Partager l'article ! Activités Sociales et Culturelles à Pôle emploi: le grand remue-ménage.: Le point sur les Activités Sociales et Culturelles ...
La revue mensuelle de la fusion pour les nuls
Le point sur les Activités Sociales et Culturelles
Depuis 2 mois, le personnel de Pôle emploi est inondé de tracts contradictoires et polémiques sur les ASC. Essayons de faire le point sur ce qui est factuel et partagé par toutes les organisations syndicales.
L'article 44 de la CCN, qui instituait la CNGASC, a été déclaré contradictoire au Code du Travail par un arrêt de la Cour d'Appel de Paris. Celle-ci indique que l'ensemble des ASC (1,2% + 1,3% = 2,5% de la masse salariale) doit être attribué aux Comités d'Etablissements, suite au recours juridique initié par le SNU et deux CE (Bretagne et Lorraine).
Un jugement du Tribunal Administratif confirme l'illégalité de l'article 44 en l'état.
Toutes les organisations syndicales nationales se sont dites favorables à une "mutualisation nationale" d'une partie des ASC, c'est à dire la part initialement gérées par la CNGASC. On s'oriente vers une gestion de cette part mutualisée par le Comité Central d'Entreprise, ou plus précisément une commission ASC du CCE.
Deux textes sont donc en cours de négociation:
- Une réécriture de l'article 44 conforme au Code du Travail.
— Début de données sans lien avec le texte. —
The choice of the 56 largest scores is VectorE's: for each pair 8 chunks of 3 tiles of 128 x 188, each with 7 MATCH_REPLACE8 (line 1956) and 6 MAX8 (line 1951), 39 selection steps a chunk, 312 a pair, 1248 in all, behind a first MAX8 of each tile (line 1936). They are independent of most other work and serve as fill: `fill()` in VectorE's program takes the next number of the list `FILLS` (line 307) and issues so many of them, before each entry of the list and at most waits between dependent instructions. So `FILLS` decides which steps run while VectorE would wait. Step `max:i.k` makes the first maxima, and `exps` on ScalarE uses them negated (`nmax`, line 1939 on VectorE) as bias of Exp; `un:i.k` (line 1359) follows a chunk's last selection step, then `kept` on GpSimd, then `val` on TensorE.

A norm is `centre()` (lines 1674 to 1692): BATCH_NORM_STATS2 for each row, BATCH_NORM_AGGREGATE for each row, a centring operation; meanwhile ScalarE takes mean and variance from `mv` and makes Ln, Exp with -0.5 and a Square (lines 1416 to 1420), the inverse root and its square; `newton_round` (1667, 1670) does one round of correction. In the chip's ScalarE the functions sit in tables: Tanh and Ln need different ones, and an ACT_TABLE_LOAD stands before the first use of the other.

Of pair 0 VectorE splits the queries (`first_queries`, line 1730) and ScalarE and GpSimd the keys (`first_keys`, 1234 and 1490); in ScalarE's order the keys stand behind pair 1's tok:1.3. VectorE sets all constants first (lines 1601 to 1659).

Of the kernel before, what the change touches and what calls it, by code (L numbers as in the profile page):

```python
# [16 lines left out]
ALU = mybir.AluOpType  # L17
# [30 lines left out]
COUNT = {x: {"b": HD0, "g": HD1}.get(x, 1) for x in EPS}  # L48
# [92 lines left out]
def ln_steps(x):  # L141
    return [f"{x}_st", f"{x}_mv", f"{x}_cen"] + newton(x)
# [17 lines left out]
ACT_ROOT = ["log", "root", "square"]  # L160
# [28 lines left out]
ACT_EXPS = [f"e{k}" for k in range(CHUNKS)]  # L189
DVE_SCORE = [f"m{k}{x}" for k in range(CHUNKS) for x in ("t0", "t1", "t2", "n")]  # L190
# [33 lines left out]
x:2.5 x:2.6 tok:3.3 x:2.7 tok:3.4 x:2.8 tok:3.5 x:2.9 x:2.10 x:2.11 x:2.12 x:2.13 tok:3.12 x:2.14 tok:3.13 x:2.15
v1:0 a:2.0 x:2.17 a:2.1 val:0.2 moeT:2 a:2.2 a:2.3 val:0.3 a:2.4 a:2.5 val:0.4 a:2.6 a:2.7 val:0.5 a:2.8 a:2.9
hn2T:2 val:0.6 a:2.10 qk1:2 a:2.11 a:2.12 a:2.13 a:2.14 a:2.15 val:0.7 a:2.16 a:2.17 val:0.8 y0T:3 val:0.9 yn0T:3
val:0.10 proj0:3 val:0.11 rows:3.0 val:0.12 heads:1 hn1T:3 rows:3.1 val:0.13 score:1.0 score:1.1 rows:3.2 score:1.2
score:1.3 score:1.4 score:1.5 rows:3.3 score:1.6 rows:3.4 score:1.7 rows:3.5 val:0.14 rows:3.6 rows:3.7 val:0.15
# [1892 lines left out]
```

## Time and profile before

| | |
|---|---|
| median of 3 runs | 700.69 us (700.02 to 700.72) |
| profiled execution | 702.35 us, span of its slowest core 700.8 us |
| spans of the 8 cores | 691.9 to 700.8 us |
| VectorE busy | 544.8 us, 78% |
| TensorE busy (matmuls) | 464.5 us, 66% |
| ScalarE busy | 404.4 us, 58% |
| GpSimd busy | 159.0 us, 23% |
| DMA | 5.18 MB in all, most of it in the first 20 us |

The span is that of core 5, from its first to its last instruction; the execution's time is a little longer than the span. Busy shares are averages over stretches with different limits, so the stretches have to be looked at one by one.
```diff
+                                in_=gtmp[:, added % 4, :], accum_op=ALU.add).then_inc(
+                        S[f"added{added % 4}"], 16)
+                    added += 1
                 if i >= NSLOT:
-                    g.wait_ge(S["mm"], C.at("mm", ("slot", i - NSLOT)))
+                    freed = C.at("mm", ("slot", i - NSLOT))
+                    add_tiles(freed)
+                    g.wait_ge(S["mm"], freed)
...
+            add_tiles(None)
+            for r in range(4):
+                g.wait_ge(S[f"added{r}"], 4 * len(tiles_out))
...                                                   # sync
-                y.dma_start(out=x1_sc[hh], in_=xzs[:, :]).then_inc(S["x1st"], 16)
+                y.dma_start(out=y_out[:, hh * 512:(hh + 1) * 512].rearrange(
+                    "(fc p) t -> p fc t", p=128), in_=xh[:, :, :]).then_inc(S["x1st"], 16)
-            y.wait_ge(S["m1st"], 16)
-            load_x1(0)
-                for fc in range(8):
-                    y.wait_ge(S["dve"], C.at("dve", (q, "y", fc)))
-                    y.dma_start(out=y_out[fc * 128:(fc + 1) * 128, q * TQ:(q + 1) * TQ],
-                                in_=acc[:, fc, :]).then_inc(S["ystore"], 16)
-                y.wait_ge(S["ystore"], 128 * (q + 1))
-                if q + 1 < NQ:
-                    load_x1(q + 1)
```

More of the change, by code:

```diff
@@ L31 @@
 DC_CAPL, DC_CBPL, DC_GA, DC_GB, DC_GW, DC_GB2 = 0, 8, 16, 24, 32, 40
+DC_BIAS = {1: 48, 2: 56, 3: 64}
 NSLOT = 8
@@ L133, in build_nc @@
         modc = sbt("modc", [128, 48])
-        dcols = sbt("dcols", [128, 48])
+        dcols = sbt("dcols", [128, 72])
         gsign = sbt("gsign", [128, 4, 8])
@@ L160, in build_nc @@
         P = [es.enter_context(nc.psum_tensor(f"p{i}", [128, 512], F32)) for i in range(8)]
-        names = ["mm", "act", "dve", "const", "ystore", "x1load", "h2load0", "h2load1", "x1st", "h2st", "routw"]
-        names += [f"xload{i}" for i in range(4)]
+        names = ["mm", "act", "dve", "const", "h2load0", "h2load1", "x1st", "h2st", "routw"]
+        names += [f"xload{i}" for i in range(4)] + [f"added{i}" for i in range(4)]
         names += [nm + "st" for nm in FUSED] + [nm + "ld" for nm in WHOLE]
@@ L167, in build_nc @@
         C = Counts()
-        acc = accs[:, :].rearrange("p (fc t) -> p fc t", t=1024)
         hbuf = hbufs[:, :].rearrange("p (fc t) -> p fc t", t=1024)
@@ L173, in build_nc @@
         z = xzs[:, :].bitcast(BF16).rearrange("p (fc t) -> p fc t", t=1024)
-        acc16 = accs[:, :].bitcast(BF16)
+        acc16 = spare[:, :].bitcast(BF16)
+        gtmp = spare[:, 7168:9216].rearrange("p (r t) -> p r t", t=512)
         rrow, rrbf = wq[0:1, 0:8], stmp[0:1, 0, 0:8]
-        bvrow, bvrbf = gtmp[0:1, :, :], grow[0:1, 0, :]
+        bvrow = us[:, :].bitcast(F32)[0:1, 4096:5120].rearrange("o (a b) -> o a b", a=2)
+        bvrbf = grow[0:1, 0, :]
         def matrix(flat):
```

- Un accord de gestion entre le CCE et les CE, permettant à chaque CE de rétrocéder une partie des ASC en vue de sa mutualisation.
Dans l'attente de l'issue de cette négociation, la Direction Générale verse le montant des ASC à chaque CE, mais la part destinée à la mutualisation n'est versée que mois par mois (par douzième). Or une grande partie des fonds est destinée à être dépensée sous forme d'aide aux vacances, c'est à dire avant et pendant l'été 2012. C'est pourquoi la DG propose aux organisations syndicales un "accord transitoire à durée déterminée" permettant de verser immédiatement aux Comités d'Etablissements 75% de la part destinée à la mutualisation. Cet accord permettrait à chaque CE de délivrer les aides aux vacances (chèques vacances ou autres prestations) dans des délais raisonnables. Cet "accord à durée déterminée" est ouvert à signature jusqu'au 11 mai.
L'accord à durée déterminée ouvert à signature
Nous savons que cet article va susciter des commentaires nombreux et passionnés. Comme toujours, la parole est libre sur La fusion pour les nuls. Nous préconisons cependant une certaine retenue dans les échanges: pas d'injures et d'anathèmes, pas de discours stéréotypés. Il s'agit avant tout de comprendre la complexité du dossier, d'échanger des arguments rationnels, afin que chacun puisse se construire son propre jugement.
comment peut-on proposer un texte contraire au Code du Travail?
La seconde question est et reste :
comment peut on signer un texte contraire au Code du Travail
La troisième question est et reste :
Ni la direction ni les OS n'avaient d'experts suffisants pour éviter pareil pataquès?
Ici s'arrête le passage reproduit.